On the night of October 11, 2007, E.H. drove to the home of her best friend, Nancy Nunn, whom she had known since the two were five years old. E.H. testified that she went to visit Nunn that night because she was "upset" by defendant's conduct. E.H. told Nunn that "it is just very creepy. I was afraid of him."

The next morning, October 12, 2007, defendant knocked on E.H.'s door, stating he had brought a replacement part for her refrigerator, which was in need of repair. She accepted the part and asked defendant to leave, but before leaving, he asked her for a hug. E.H. complied, giving him "half a hug," believing it would "get him out of [her] place[.]"

With E.H. now in his grasp, defendant swung her around, and forced his arm around her neck, lifting her off the ground, all the while choking her. Unable to breathe, E.H. tried to kick defendant, and soon lost consciousness. She awoke, face down on the carpet, with defendant behind her performing vaginal intercourse. He ordered her to remove her clothes, and after she did so, he penetrated her again.

A little while later, even though defendant's leg was wrapped around hers, E.H. broke free and "ran out of th[e] room stark naked screaming from the top of [her] lungs." A neighbor, Susan Dougherty, was watching television when she heard E.H. screaming, "Dear God, please help me." Looking out her window, Dougherty was able to see E.H. running naked down the street while trying to cover herself. Dougherty also observed blood running down the front of E.H.'s leg. Dougherty immediately called the police, and ran outside, where she wrapped E.H. in a towel that she had grabbed as she rushed outside to assist E.H. As soon as Dougherty reached her, E.H. blurted out that she had been "raped" by "Ed[.]"
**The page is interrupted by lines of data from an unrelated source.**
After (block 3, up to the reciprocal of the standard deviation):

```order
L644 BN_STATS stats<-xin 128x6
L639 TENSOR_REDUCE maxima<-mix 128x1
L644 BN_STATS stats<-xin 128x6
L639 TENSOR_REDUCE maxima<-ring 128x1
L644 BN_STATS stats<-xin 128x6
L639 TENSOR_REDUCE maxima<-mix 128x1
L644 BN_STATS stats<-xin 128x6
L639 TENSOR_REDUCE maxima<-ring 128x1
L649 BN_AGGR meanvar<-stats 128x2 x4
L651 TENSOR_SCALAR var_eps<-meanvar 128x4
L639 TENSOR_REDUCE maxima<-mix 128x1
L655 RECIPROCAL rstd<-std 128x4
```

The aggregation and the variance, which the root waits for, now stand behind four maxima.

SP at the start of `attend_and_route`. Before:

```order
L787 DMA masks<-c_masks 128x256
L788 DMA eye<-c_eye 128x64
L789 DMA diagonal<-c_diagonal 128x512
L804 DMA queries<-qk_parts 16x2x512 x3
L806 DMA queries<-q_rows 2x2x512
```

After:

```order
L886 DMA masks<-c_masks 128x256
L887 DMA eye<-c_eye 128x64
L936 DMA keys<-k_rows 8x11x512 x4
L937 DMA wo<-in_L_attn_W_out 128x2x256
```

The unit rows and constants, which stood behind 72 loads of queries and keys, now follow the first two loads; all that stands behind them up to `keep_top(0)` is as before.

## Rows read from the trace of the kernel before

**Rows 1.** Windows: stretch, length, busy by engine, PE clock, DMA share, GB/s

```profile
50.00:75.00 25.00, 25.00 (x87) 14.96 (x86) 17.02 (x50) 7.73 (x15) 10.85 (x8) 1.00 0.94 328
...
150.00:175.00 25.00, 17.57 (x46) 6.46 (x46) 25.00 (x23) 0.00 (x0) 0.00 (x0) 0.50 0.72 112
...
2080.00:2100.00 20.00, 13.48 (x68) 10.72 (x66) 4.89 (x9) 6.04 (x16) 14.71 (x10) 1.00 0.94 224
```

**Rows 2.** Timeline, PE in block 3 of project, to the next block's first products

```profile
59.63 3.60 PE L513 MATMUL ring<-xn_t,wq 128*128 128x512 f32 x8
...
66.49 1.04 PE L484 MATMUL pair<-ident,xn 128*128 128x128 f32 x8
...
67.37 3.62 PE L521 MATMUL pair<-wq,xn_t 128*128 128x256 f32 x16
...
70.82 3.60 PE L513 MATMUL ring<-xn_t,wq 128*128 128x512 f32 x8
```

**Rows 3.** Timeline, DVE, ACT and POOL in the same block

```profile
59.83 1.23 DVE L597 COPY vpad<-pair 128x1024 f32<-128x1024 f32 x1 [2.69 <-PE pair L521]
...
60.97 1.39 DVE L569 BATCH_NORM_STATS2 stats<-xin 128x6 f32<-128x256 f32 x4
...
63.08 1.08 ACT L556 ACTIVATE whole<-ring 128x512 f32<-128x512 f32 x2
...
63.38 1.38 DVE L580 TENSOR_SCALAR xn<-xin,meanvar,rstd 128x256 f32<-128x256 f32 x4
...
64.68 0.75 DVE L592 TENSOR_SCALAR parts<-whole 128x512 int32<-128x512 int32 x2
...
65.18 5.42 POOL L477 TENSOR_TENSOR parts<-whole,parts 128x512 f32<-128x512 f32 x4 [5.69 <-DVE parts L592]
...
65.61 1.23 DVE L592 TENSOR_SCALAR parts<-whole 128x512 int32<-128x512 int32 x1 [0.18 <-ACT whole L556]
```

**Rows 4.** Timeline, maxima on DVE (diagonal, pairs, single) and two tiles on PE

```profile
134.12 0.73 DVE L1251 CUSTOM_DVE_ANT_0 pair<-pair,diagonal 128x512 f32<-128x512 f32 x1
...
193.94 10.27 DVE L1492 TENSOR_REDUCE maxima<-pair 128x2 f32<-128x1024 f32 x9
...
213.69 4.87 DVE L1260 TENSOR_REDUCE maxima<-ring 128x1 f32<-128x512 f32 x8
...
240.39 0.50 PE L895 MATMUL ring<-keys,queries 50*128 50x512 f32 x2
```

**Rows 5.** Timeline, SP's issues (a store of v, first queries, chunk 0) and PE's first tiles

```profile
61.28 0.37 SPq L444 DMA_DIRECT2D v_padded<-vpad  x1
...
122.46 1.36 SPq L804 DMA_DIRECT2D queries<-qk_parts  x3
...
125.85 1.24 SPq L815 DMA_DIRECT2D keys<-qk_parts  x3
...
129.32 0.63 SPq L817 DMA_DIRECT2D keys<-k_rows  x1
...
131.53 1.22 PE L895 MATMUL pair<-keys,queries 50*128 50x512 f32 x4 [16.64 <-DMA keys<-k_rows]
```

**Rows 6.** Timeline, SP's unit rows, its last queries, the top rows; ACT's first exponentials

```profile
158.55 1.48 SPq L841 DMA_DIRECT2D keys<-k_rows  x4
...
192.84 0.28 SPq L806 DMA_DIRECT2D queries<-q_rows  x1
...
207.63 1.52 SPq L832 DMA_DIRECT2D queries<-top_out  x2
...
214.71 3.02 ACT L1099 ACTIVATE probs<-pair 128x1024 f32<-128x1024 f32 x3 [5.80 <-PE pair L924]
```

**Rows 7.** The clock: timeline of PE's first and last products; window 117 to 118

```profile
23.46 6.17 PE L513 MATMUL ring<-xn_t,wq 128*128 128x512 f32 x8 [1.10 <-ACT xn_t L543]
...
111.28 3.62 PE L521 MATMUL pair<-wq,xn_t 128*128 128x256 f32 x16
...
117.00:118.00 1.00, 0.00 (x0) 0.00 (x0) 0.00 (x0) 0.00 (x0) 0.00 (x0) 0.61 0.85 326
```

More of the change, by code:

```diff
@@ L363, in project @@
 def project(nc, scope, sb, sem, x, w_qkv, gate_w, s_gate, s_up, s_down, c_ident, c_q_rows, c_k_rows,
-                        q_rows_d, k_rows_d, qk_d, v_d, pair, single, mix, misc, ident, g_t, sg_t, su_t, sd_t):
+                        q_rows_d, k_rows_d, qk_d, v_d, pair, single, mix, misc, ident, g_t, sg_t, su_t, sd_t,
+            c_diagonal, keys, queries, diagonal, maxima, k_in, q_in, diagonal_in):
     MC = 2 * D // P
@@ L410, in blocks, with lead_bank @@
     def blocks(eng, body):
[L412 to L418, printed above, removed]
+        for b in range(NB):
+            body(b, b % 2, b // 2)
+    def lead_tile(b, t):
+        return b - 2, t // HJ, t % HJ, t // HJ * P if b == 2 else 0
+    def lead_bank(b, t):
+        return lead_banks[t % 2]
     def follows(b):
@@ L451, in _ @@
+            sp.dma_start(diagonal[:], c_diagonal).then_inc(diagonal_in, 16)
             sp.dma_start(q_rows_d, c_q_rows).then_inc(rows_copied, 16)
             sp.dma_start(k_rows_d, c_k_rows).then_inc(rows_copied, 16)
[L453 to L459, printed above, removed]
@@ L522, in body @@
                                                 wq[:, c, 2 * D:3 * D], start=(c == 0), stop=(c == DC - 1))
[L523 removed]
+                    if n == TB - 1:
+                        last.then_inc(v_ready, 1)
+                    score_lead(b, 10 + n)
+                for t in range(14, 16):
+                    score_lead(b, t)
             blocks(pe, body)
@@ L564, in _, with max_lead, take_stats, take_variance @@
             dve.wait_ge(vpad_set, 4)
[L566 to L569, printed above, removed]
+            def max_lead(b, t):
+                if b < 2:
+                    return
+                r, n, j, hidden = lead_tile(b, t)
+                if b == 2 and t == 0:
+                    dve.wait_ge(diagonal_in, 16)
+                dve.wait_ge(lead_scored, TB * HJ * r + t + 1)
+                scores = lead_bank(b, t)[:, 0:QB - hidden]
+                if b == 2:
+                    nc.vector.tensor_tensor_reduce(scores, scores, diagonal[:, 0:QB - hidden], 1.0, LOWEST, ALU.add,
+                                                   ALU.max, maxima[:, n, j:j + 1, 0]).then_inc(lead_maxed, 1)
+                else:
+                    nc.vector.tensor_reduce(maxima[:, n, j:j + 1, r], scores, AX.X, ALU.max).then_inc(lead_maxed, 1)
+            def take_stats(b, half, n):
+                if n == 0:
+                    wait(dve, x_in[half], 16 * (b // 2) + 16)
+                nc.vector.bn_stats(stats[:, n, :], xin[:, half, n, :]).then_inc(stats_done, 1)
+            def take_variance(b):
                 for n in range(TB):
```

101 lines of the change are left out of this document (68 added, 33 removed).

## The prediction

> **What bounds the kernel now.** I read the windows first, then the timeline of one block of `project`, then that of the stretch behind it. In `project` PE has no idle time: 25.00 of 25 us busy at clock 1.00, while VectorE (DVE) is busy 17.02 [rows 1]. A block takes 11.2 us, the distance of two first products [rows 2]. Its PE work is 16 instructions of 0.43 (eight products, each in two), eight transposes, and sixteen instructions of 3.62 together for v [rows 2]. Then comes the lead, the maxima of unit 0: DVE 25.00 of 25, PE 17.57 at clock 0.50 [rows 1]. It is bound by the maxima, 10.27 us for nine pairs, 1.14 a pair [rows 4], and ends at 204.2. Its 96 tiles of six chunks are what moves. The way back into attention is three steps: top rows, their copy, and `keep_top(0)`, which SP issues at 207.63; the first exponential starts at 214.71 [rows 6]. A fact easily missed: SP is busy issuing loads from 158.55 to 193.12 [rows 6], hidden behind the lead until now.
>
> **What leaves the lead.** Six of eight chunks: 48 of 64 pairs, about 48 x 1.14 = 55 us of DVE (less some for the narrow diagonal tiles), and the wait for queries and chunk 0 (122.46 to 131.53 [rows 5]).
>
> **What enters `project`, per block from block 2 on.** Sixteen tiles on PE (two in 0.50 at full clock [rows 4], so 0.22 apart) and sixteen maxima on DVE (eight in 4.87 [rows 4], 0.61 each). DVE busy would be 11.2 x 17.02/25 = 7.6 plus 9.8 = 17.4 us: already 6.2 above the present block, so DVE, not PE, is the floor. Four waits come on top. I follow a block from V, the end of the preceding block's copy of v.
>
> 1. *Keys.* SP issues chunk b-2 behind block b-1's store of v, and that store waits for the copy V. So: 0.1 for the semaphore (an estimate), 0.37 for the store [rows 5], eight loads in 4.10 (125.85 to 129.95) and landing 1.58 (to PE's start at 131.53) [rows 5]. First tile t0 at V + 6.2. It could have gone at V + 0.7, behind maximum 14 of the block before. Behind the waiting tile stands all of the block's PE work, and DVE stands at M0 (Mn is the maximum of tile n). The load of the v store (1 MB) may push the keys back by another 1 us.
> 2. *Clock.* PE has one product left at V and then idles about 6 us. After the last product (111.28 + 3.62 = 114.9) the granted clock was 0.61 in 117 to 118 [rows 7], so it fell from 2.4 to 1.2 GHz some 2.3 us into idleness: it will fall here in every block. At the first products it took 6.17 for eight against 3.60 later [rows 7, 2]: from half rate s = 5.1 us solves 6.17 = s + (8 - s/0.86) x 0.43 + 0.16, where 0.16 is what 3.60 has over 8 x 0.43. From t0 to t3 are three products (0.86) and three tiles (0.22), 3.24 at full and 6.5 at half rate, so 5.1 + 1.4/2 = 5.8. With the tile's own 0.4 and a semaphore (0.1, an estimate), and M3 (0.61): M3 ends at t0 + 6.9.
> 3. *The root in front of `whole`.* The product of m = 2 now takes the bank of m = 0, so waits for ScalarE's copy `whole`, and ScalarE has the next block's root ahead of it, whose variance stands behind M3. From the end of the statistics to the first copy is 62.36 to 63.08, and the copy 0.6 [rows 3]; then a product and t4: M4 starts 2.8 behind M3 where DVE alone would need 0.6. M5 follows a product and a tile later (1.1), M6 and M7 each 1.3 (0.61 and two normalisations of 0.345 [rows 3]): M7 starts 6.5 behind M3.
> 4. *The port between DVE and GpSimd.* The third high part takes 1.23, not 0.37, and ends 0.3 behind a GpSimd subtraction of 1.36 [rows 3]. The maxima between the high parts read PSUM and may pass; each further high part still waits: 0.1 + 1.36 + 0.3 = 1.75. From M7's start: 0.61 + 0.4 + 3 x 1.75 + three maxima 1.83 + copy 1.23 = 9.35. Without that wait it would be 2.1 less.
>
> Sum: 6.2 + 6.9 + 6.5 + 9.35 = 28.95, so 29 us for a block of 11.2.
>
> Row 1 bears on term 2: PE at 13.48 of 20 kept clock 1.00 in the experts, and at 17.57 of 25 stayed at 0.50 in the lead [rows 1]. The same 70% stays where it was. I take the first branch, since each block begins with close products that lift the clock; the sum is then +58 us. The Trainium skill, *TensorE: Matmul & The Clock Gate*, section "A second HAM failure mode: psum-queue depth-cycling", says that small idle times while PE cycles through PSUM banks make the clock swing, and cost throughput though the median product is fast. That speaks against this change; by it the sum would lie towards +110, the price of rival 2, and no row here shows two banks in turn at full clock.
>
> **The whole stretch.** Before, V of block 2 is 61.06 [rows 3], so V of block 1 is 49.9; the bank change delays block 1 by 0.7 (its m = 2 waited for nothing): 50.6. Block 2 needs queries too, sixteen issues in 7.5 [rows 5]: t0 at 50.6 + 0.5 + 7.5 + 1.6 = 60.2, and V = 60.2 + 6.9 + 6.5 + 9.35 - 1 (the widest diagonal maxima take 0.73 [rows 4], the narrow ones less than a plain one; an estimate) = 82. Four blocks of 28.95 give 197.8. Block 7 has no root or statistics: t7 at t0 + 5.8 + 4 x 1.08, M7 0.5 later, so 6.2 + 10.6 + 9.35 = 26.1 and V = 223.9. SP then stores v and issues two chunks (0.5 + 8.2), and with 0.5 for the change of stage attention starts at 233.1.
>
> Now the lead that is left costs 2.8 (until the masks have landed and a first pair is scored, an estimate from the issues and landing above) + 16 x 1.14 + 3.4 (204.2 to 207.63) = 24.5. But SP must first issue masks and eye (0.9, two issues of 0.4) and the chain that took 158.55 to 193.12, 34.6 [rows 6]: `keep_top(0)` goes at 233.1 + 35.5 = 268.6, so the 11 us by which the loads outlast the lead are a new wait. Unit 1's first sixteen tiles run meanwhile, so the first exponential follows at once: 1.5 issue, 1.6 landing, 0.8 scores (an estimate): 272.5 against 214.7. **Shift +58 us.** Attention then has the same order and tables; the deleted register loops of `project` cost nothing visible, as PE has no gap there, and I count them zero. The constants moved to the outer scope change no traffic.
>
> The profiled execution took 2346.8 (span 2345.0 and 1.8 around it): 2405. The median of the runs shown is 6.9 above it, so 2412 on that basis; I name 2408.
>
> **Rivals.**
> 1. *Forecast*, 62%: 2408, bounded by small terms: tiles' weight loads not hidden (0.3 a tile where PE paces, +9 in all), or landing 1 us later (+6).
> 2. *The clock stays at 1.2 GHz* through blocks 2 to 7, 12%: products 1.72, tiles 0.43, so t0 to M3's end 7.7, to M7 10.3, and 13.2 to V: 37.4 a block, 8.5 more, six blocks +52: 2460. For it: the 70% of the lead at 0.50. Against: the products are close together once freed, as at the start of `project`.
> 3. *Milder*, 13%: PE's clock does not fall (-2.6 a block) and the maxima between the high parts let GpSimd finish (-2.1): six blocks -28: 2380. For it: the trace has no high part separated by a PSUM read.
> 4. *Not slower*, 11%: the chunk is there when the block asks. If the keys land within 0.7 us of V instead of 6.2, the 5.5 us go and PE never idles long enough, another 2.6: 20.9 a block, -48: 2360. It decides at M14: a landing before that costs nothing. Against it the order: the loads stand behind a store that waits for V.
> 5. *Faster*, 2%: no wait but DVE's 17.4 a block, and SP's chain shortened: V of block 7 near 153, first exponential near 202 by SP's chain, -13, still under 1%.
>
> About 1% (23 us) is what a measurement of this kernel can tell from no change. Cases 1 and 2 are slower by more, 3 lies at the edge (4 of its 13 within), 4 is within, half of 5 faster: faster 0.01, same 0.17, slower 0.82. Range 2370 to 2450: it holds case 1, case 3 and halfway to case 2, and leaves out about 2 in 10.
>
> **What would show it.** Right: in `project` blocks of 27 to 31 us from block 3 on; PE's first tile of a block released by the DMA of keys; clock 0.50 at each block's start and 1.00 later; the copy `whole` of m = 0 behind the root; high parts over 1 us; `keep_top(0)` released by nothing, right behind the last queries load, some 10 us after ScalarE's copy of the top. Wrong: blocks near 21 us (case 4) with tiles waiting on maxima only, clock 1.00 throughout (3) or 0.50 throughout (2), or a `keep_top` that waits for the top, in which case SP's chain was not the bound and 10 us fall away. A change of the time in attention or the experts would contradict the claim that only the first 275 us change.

Dougherty described E.H.'s appearance and emotional reaction in the following terms:

I could really say that if fear or trauma were a verb, I was seeing it in action. I knew this woman was hurt or violated in some way. I knew that -- she was trembling to such a degree, I feared that her legs would not hold her up.

While Dougherty was in the process of reassuring E.H. that no one was going to hurt her and that she, Dougherty, "knew who [E.H.] was talking about," a patrolman arrived.

The officer, Edward Pasieka, testified that he arrived at the intersection of Central Avenue and Hancock Street less than thirty seconds after he heard the dispatch. At the time he arrived, E.H. "was with another female." As soon as he approached E.H., she immediately blurted out that "[t]he blind guy had just raped her." When asked to describe E.H.'s demeanor, Pasieka testified:

When I came up to her, her hair was all messed up. I also noticed, besides her emotional state, which was frightened, she was gasping for air, she had shortness of breath. Hysterical. And I also noticed that she had red marks around her neck.

[S]he was upset. She kept crying. It was hard to really get out what was going on with the whole situation. But when she did calm down a little, that's when she told me.

But at the whole time [sic] she really couldn't catch her breath, like she was hyperventilating, like she was traumatized and in shock.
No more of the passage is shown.